LEN NICHOLS: Sir, I agree. I’ve shared some of that same frustration in my own life, as have we all. And I would agree, our system is a mess.

But what I’m trying to say is, when you have a system where people only have a government solution, you’re going to have a very difficult time achieving any form of bipartisan acceptance of it. And in the short run, in my opinion, that’s the best way we can move forward to ensure all our people have coverage, if you change the rules, you change the regulations, so that the incentive of the insurers is different than it is now. What we’re talking about here is not little tinkering around the edges; what we’re talking about here is changing the business model.

Today, insurers make money by excluding the sick and by making it hard for people to get the carrier talking about it. I agree that’s what they’re doing. It’s about that. But if you change the rules and you say, “Look, we’re going to publish patient satisfaction.

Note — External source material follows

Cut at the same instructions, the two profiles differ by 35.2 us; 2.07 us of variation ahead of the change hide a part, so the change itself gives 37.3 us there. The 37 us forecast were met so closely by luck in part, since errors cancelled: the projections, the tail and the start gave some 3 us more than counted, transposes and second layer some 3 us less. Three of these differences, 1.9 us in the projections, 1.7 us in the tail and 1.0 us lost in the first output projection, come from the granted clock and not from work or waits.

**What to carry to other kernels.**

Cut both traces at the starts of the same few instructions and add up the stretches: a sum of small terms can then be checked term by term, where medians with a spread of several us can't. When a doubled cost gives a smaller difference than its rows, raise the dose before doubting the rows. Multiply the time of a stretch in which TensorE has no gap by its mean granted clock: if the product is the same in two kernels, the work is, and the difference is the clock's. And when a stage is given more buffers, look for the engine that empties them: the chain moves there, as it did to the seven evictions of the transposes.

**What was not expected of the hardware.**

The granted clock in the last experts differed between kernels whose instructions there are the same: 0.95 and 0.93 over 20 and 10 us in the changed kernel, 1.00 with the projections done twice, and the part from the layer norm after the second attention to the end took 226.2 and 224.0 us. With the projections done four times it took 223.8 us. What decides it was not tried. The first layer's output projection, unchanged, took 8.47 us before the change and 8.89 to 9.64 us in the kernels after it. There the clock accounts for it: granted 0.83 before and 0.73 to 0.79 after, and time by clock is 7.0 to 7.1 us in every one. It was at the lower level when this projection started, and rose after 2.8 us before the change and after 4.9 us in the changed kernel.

We’re going to publish what things cost. We’re going to publish what it would cost to be covered by you,” and make all that very clear, and you make — essentially you give people choices among them, they will compete on the right dimensions, because that’s the way they’ll make money. They’ll have a strong interest in doing that.

AMY GOODMAN: Len Nichols, we started with you. Fifteen seconds, Dr. Himmelstein, we’ll end with you.

DR. DAVID HIMMELSTEIN: Well, we need single-payer national health insurance. If private insurance could solve this problem, I’d be all for it. Unfortunately, it can’t. My patients desperately need it. Our nation desperately needs it. There are things we say are not appropriate for the market, like the fire department and the police department. Medical care ought to be one of those.

AMY GOODMAN: We’ll leave it there. Dr. David Himmelstein, associate professor of medicine at Harvard University, co-founder of Physicians for a National Health Program. And Len Nichols, director of the Health Policy Program at the New America Foundation.